The combination of quantitative metrics and visual comparisons confirms the potential of transformer architectures in this domain. Notably, CCT-14/7 x 1-3-256 performs on par with - or even surpasses - the traditional convolutional ResNet18 encoder, both in terms of visual quality and metric performance, while using four times fewer parameters.

These findings suggest strong prospects for future research and improvements. For instance, some studies have proposed distillation techniques between convolutional and transformer-based models using attention mechanisms [22], which result in highly efficient and precise transformer models. This approach could be applied not only between image-trained convolutional and transformer encoders but also with convolutional encoders trained directly on 3D data, such as voxel-based representations. Other research addresses training under data-scarce conditions [23], and we believe such techniques could enhance model robustness and generalization in any training setup.

3. Conclusion

In this paper, we investigated the feasibility of using transformers to generate 3D polygonal meshes from a single object image. The transformer model is used to generate an object vector, which is then passed to a BSP-based decoder to construct the final 3D mesh. As the transformer encoder, we adopted the Compact Convolutional Transformer (CCT), which is well-suited for image-based tasks.

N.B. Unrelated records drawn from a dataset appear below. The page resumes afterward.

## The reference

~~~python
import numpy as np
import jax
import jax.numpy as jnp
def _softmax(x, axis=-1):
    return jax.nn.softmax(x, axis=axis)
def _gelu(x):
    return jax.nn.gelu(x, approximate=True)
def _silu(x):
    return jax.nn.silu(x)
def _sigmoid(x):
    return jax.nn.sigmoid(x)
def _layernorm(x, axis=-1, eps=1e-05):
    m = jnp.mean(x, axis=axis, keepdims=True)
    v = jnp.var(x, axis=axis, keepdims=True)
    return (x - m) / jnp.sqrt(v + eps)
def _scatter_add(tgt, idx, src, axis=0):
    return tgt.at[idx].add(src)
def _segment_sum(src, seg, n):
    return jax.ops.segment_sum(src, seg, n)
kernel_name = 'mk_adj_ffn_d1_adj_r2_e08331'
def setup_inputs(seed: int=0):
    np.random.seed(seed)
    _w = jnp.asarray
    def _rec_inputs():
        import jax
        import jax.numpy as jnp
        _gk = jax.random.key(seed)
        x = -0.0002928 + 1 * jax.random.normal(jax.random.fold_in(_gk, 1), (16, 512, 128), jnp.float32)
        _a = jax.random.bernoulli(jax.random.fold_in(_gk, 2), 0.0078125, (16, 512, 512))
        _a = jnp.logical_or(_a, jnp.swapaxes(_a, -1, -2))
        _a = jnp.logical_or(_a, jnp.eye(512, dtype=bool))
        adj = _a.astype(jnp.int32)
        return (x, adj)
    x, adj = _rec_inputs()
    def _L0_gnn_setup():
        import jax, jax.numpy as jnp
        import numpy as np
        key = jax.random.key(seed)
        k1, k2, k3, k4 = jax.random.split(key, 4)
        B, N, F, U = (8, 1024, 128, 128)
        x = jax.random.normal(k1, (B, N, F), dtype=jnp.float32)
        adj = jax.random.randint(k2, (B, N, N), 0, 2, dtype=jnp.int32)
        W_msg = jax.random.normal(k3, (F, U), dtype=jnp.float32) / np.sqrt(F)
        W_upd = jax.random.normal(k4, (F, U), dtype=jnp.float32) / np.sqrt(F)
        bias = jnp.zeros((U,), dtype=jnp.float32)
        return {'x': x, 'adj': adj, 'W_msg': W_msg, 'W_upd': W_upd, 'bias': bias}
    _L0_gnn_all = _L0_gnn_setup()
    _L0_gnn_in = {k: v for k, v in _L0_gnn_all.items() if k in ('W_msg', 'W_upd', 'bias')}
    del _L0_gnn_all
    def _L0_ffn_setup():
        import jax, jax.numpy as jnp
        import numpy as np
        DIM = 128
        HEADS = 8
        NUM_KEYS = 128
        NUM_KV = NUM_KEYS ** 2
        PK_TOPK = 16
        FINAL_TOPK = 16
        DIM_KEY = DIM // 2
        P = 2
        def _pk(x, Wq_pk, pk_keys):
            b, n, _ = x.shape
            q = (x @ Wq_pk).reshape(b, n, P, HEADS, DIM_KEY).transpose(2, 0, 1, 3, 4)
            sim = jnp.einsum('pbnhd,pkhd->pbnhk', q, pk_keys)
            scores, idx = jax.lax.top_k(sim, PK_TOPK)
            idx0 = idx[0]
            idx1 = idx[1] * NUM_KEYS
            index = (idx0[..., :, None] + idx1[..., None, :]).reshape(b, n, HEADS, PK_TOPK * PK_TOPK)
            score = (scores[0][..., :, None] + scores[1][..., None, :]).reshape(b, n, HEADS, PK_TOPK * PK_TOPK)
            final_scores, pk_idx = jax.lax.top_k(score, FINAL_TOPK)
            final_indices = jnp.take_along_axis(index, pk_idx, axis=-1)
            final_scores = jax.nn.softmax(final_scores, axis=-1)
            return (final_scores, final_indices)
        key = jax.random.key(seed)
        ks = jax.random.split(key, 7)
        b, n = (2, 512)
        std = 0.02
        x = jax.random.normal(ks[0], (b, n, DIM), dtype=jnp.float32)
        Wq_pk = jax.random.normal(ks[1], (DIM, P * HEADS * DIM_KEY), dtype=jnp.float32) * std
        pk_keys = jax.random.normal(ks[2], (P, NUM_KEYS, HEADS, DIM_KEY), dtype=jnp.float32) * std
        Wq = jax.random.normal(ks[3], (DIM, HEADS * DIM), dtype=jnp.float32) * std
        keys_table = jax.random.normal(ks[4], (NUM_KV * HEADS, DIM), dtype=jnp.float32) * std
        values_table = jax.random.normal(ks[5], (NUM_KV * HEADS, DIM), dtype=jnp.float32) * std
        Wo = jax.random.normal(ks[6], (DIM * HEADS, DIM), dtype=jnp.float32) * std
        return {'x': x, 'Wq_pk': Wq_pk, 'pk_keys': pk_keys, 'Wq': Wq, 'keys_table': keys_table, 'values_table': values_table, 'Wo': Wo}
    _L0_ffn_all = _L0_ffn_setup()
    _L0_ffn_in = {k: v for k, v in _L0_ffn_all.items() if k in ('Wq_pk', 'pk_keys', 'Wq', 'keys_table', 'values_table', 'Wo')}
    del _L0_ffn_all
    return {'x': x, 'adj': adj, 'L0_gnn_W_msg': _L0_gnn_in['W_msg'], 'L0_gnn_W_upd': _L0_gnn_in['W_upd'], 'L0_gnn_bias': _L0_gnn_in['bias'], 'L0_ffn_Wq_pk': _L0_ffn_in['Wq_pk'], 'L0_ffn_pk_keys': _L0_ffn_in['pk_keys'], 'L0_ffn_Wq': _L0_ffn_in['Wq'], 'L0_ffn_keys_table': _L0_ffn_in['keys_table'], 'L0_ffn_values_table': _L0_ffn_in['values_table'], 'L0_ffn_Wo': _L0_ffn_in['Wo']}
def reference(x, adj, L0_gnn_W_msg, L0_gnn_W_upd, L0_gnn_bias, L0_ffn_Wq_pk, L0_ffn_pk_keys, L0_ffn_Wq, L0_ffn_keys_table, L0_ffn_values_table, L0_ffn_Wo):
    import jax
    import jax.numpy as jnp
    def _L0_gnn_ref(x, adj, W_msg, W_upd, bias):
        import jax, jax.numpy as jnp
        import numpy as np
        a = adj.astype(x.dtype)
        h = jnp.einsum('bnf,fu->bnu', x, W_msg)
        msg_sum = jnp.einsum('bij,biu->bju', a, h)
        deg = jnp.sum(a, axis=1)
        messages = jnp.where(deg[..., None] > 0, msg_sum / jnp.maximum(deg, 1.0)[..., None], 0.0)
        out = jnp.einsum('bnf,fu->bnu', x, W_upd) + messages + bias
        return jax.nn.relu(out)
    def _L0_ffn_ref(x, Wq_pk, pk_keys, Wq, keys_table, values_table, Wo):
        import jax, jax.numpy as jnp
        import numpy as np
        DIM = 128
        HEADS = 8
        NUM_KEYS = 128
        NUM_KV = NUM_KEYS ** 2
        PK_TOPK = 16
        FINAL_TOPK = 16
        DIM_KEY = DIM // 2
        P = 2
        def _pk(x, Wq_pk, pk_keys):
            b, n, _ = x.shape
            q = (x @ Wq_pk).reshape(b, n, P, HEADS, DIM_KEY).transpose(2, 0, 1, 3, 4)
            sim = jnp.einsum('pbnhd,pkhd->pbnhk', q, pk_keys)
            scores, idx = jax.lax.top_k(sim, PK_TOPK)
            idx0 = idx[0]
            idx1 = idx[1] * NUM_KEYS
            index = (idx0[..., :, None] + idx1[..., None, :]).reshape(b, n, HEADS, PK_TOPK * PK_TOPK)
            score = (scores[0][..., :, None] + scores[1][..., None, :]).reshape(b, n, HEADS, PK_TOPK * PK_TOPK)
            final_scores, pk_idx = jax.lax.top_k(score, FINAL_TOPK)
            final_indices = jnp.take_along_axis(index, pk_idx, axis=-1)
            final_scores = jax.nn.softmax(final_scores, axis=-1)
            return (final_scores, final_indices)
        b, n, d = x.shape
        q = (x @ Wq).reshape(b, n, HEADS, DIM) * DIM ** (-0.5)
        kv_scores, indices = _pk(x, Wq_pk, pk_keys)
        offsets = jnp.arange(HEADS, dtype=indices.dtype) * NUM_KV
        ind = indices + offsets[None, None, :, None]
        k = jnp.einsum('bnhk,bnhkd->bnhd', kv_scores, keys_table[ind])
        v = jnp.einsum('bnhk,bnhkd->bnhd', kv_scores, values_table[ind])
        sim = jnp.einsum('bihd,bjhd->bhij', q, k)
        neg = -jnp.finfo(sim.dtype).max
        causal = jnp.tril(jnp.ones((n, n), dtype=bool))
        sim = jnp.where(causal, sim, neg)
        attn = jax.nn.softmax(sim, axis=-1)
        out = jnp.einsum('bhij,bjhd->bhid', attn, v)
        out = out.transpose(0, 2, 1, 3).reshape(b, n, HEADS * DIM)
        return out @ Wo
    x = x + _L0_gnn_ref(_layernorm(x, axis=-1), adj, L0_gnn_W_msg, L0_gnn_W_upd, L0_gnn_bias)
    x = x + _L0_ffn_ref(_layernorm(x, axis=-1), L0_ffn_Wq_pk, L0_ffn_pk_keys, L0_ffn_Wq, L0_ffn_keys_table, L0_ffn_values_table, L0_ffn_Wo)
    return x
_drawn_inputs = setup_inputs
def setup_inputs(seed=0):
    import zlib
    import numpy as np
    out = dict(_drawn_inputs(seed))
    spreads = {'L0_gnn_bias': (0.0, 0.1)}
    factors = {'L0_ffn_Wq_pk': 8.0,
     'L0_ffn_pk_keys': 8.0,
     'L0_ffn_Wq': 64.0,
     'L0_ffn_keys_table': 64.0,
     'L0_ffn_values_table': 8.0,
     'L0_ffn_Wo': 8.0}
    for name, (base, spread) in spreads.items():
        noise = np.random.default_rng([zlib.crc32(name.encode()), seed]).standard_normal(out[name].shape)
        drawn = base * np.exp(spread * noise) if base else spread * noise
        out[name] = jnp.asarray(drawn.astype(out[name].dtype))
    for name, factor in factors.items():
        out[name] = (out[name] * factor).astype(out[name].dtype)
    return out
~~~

Our experiments demonstrate that CCT-based transformer architectures can deliver comparable – and with certain configurations, superior – results to traditional convolutional networks, while requiring significantly fewer parameters. Several CCT variants were evaluated, including CCT-14/7 x 1-3-256, CCT-14/7 x 2-3-256, CCT-28/7 x 2-4-256, CCT-18/7 x 2-4-384, and CCT-18/7 x 2-4-384-v1, to analyze the impact of architectural choices, particularly the number of input features and tokenizer configuration. The best-performing CCT model, CCT-14/7 x 1-3-256, achieved a Chamfer Distance (CD) of 1.59 and a Light Field Distance (LFD) of 3907, compared to the ResNet18 baseline's CD of 1.64 and LFD of 3981. Visual analysis of test samples further confirmed the quantitative results, showing that CCT-14/7 x 1-3-256 produces cleaner and more accurate 3D reconstructions compared to ResNet18, with fewer artifacts and better surface quality. This shows that the transformer model not only competes in output quality but also does so with four times fewer parameters, highlighting its parameter efficiency. However, this parameter efficiency comes with increased computational costs, as the CCT model requires approximately two times more Multiply-Accumulate operations (MACs) and significantly longer training times – up to 139 hours compared to 10 hours for ResNet18.

With continued research and refinement, we believe that transformer-based models can achieve even better results. The rapid advancement of transformer techniques has already introduced many simple yet powerful improvements, opening promising directions for future exploration in 3D reconstruction and beyond. For instance, distillation techniques between convolutional and transformer-based models [22] and methods for training under data-scarce conditions [23] could further enhance model performance and robustness. The parameter efficiency and superior quality results compared to CNN models demonstrated by applying the existing CCT architecture to our 3D reconstruction task suggest potential applications in specialized imaging systems, such as single-pixel imaging methods where parameter efficiency and quality is crucial [24, 25]. Furthermore, the compact nature of the CCT architecture makes it particularly suitable for deployment in real-world computer vision systems, including quality inspection applications [26], agricultural monitoring and weed detection [27], structural defect assessment [28], mobile robotics navigation [29], and real-time object detection on resource-constrained devices [30]. These applications would benefit from the parameter efficiency, which correlates with reduced computational requirements, while maintaining the high reconstruction quality that our adapted transformer-based approach demonstrates.

Acknowledgements

The research was carried out within the state assignment theme FSSS-2023-0006.